Social media, selfies, and depression

Filed under: Health, Technology, USA — Tags: , , , , , , — Nicholas @ 04:00

In The Free Press, Jonathan Haidt notes the inflection point at which young liberal women started to become depressed at a much higher rate than the rest of the population — a trend that has continued for over a decade:

In September 2020, Zach Goldberg, who was then a graduate student at Georgia State University, discovered something interesting in a dataset made public by Pew Research. Pew surveyed about 12,000 people in March 2020, during the first month of the COVID shutdowns. The survey included this item: “Has a doctor or other healthcare provider EVER told you that you have a mental health condition?” Goldberg graphed the percentage of respondents who said “yes” to that item as a function of their self-placement on the liberal-conservative 5-point scale and found that white liberals were much more likely to say yes than white moderates and conservatives. (His analyses for non-white groups generally found small or inconsistent relationships with politics.)

I wrote to Goldberg and asked him to redo it for men and women separately, and for young vs. old separately. He did, and he found that the relationship to politics was much stronger for young (white) women. You can see Goldberg’s graph here, but I find it hard to interpret a three-way interaction using bar charts, so I downloaded the Pew dataset and created line graphs, which make it easier to interpret.
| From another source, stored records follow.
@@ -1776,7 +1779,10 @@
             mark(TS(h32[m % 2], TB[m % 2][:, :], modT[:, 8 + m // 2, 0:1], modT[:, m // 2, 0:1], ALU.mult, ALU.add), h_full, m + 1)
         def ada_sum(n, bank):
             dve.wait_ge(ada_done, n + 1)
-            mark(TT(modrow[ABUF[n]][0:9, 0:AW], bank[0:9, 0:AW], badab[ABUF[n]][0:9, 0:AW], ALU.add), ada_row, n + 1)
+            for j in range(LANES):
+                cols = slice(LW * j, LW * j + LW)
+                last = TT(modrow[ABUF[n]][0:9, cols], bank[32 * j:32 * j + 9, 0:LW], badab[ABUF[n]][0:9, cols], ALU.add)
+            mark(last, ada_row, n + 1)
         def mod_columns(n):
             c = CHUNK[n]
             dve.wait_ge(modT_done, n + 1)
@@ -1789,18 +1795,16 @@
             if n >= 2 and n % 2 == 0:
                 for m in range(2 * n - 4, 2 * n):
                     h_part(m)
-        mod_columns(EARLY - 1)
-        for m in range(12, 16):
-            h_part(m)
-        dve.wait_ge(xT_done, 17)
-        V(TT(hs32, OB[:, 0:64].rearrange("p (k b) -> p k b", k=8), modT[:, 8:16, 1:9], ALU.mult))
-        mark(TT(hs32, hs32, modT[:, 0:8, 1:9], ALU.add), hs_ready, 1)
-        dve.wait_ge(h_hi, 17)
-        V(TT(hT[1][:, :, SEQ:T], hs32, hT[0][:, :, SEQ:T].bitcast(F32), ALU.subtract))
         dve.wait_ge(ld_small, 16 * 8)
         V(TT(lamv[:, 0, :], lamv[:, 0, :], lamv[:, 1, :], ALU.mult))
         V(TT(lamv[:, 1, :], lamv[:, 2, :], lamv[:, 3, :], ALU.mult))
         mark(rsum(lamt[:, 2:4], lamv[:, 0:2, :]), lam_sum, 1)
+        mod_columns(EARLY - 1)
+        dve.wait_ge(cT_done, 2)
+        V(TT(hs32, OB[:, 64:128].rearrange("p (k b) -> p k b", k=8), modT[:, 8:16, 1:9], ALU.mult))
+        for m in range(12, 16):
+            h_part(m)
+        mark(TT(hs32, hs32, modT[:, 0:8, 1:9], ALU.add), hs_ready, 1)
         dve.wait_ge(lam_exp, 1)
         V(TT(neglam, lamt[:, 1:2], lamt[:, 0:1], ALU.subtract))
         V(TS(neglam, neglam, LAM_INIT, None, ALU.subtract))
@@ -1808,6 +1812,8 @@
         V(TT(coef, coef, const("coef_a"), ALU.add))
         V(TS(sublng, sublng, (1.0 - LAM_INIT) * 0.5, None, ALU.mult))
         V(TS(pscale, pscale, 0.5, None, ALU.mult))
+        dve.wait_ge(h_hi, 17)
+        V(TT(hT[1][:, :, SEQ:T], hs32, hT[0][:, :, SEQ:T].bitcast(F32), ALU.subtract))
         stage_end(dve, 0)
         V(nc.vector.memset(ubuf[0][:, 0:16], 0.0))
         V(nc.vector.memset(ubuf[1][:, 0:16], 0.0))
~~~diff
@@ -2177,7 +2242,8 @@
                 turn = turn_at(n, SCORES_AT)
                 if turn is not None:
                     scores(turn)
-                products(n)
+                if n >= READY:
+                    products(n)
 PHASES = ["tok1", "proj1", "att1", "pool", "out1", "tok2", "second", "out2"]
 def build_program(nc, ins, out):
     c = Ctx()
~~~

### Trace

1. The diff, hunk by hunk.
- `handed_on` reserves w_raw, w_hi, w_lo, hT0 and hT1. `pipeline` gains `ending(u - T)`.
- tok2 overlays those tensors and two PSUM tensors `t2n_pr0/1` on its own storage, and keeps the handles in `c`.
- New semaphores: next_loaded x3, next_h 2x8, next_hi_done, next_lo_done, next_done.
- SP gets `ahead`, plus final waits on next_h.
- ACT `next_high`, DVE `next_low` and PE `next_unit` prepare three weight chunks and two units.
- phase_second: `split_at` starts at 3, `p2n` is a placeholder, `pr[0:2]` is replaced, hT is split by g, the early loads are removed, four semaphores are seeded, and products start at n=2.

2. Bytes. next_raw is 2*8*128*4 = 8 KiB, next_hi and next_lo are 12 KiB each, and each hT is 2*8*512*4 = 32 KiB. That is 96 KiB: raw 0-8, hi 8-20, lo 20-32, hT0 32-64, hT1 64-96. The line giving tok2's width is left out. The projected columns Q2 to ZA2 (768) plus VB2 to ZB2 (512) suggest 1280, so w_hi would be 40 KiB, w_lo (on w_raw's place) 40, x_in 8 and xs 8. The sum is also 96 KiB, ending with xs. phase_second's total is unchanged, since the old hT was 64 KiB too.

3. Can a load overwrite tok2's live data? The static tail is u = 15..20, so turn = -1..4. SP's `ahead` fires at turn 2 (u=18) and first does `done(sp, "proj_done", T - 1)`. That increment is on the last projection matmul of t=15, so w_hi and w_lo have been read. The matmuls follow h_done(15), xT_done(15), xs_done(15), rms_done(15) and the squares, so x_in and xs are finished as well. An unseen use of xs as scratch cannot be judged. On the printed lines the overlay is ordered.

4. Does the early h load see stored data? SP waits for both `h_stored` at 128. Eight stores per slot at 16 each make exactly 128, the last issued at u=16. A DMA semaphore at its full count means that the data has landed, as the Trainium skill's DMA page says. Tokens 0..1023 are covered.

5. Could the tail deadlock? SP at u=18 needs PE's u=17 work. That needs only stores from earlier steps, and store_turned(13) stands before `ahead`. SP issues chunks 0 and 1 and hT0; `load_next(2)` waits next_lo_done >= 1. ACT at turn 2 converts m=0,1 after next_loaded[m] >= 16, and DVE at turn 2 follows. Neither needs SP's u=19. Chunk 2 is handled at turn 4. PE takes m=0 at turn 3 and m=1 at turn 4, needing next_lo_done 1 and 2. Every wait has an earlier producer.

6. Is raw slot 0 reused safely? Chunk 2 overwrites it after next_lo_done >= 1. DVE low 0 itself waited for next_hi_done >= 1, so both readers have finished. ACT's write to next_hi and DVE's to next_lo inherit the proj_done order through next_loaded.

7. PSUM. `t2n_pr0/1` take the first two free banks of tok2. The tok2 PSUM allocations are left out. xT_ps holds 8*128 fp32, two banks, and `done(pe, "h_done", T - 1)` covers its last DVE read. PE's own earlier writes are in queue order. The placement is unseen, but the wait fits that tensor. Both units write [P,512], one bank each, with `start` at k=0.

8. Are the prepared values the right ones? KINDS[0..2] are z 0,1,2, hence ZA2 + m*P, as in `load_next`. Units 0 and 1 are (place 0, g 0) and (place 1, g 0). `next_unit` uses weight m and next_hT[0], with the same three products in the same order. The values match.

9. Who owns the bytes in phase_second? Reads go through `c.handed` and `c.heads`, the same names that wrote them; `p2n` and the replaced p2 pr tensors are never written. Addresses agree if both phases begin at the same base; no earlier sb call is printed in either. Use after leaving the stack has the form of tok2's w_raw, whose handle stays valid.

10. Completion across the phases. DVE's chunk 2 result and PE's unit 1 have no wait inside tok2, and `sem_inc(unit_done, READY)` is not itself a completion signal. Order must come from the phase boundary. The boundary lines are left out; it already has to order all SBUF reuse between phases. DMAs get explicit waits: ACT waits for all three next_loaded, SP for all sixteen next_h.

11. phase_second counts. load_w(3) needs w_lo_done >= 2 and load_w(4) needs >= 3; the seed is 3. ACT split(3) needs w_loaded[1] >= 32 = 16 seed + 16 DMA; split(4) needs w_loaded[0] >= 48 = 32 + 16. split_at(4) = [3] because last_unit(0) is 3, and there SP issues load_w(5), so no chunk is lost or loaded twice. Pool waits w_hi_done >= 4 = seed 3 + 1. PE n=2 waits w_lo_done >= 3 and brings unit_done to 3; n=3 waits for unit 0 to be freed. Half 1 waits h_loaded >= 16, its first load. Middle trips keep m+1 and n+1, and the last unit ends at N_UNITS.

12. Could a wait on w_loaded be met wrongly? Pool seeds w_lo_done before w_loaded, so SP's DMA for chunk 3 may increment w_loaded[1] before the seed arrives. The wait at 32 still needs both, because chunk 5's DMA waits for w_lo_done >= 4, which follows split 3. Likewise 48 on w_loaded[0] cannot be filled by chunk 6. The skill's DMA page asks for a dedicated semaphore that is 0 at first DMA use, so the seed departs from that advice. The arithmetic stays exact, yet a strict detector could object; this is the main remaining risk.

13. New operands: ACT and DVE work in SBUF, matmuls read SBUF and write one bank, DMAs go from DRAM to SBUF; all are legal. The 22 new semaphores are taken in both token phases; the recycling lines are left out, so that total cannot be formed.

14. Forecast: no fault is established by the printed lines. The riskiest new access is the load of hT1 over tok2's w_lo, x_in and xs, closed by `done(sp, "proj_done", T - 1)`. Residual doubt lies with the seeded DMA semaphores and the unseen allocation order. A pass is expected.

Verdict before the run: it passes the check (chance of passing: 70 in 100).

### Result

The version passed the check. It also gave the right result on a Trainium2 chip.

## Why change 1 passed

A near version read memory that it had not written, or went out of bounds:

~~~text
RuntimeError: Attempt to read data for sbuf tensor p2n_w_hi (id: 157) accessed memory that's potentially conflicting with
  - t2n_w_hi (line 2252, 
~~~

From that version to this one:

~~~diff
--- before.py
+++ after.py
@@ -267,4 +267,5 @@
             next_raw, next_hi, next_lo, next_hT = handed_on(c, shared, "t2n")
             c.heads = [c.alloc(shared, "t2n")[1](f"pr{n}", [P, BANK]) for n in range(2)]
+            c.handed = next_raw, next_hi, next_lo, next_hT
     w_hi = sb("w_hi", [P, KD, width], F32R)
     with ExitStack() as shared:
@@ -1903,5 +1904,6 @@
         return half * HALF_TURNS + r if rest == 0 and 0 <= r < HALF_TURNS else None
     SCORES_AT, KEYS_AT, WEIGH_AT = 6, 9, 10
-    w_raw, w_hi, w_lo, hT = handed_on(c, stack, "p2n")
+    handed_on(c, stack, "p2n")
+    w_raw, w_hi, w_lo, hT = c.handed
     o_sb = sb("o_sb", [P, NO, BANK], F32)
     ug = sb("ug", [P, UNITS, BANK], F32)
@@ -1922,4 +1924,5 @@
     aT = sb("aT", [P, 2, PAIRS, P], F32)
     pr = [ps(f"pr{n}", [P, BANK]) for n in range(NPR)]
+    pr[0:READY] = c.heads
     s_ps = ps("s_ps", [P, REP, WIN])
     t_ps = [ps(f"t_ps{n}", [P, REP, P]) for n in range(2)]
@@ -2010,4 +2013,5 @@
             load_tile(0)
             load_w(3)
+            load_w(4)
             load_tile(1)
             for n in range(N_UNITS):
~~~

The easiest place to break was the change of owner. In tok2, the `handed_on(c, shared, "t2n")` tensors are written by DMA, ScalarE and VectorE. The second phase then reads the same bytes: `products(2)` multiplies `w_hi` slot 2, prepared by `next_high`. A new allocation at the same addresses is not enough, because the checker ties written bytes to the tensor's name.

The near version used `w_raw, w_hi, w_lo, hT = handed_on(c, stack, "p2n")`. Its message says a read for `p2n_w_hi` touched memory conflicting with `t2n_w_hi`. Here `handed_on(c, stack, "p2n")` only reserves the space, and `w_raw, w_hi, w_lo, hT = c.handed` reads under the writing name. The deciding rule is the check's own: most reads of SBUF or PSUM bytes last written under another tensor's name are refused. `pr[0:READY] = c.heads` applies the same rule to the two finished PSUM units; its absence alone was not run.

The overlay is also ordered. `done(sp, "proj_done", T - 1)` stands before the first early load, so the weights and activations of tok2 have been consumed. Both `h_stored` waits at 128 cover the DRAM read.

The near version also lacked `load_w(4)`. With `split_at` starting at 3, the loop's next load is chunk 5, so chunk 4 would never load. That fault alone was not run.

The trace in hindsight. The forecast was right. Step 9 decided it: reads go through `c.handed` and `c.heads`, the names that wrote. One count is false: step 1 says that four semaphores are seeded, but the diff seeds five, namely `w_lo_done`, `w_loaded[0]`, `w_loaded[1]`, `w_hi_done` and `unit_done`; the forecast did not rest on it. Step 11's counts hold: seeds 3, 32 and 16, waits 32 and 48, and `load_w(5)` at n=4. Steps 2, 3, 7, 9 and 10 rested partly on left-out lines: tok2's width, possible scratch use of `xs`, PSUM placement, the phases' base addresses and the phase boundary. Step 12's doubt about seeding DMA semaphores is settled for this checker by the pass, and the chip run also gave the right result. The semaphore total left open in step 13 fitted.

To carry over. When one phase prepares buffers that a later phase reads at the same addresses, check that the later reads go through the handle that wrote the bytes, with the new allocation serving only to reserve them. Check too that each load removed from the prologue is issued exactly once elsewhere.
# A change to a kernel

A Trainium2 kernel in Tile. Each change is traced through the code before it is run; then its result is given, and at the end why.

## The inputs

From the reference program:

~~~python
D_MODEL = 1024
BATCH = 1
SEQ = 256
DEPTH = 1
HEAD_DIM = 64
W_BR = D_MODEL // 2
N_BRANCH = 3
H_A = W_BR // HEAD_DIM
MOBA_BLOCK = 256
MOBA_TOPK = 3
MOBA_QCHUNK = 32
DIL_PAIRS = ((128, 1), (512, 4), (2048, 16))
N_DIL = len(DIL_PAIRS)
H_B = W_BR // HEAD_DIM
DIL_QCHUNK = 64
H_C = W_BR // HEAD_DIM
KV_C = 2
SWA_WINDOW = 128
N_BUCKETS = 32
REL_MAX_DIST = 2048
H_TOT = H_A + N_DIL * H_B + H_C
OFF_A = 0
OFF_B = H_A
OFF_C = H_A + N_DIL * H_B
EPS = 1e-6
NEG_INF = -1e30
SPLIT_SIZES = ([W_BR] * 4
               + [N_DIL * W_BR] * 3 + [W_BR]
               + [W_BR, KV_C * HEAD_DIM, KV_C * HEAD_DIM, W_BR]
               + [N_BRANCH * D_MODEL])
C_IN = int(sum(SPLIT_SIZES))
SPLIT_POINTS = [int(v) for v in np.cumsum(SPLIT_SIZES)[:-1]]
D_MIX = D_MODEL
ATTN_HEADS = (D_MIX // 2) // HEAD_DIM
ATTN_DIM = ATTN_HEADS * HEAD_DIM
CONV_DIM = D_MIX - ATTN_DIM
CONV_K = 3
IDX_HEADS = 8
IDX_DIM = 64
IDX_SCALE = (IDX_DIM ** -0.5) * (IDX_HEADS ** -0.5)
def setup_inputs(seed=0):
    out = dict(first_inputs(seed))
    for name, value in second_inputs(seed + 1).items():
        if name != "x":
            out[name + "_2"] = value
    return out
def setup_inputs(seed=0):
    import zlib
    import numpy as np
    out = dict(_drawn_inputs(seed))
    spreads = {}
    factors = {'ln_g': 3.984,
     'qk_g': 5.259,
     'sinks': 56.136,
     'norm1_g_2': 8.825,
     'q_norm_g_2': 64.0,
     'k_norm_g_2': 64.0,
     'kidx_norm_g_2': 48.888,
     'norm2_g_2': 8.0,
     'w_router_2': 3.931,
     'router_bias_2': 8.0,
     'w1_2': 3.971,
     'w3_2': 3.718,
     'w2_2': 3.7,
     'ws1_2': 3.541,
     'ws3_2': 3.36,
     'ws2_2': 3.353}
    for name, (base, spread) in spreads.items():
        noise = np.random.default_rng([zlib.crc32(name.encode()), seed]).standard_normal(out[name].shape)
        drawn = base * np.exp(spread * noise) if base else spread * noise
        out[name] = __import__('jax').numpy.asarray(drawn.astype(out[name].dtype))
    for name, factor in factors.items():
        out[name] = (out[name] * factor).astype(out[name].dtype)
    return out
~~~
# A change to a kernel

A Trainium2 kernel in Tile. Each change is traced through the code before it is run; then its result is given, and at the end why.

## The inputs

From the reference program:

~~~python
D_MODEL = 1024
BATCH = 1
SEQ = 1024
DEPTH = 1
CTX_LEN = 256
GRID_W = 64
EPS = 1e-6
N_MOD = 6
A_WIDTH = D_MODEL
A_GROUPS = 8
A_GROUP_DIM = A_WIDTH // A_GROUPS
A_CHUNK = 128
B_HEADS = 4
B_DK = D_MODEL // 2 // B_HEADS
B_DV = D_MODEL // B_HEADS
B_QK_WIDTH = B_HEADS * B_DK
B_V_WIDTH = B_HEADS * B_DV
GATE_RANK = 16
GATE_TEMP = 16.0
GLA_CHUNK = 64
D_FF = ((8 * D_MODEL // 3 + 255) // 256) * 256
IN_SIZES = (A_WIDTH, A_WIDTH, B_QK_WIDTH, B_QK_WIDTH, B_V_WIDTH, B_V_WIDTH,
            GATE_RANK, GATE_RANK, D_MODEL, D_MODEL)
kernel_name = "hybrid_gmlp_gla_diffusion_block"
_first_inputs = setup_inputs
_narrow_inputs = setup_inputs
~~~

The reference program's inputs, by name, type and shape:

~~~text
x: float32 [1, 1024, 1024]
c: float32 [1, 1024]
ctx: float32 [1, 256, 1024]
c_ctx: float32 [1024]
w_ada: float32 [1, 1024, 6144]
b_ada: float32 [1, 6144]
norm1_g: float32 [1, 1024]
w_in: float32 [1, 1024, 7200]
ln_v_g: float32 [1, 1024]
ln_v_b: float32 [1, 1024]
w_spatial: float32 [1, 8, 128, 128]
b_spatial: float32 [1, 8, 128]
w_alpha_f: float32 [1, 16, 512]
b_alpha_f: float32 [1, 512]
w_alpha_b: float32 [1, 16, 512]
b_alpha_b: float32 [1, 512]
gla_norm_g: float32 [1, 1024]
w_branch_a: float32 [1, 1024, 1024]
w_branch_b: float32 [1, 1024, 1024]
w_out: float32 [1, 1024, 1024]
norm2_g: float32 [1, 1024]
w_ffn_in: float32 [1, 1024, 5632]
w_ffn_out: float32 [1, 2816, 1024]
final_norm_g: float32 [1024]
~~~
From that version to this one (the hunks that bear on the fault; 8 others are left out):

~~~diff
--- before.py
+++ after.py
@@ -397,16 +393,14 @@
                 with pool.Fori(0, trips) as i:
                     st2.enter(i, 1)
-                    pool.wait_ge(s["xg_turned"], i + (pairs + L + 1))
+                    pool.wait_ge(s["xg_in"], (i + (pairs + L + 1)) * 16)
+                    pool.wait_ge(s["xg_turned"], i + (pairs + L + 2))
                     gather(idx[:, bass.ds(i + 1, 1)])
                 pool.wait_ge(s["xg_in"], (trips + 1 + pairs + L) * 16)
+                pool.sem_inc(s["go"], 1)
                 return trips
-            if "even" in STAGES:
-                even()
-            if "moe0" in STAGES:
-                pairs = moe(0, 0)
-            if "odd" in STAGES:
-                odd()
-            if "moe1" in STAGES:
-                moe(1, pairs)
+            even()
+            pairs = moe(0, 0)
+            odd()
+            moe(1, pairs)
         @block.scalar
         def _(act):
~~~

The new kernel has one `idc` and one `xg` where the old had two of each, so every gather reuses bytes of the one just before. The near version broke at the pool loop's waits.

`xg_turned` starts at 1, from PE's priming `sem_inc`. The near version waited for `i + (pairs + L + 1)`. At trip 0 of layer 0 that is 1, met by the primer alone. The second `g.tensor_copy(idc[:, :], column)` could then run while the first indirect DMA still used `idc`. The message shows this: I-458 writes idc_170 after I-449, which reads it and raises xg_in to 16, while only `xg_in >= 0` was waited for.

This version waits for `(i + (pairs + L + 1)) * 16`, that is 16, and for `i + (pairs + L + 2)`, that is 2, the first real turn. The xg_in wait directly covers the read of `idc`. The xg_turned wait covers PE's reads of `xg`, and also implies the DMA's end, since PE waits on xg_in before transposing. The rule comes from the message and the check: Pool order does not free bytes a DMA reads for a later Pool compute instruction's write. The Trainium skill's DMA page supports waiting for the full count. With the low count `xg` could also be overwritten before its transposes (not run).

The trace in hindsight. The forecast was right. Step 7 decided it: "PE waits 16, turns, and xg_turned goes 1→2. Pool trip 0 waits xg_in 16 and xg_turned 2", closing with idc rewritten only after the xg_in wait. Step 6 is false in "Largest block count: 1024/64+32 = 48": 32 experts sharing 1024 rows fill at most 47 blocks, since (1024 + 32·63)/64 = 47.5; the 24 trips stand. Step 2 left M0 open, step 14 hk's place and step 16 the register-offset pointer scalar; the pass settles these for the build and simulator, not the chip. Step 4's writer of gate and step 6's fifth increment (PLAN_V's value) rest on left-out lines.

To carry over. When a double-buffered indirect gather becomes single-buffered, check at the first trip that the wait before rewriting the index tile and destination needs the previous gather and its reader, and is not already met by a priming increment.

Here’s the same data, showing three main effects: gender (women higher), age (youngest groups higher), and politics (liberals higher). The graphs also show three two-way interactions (young women higher, liberal women higher, young liberals higher). And there’s an important three-way interaction: it is the young liberal women who are highest. They are so high that a majority of them said yes, they had been told that they have a mental health condition.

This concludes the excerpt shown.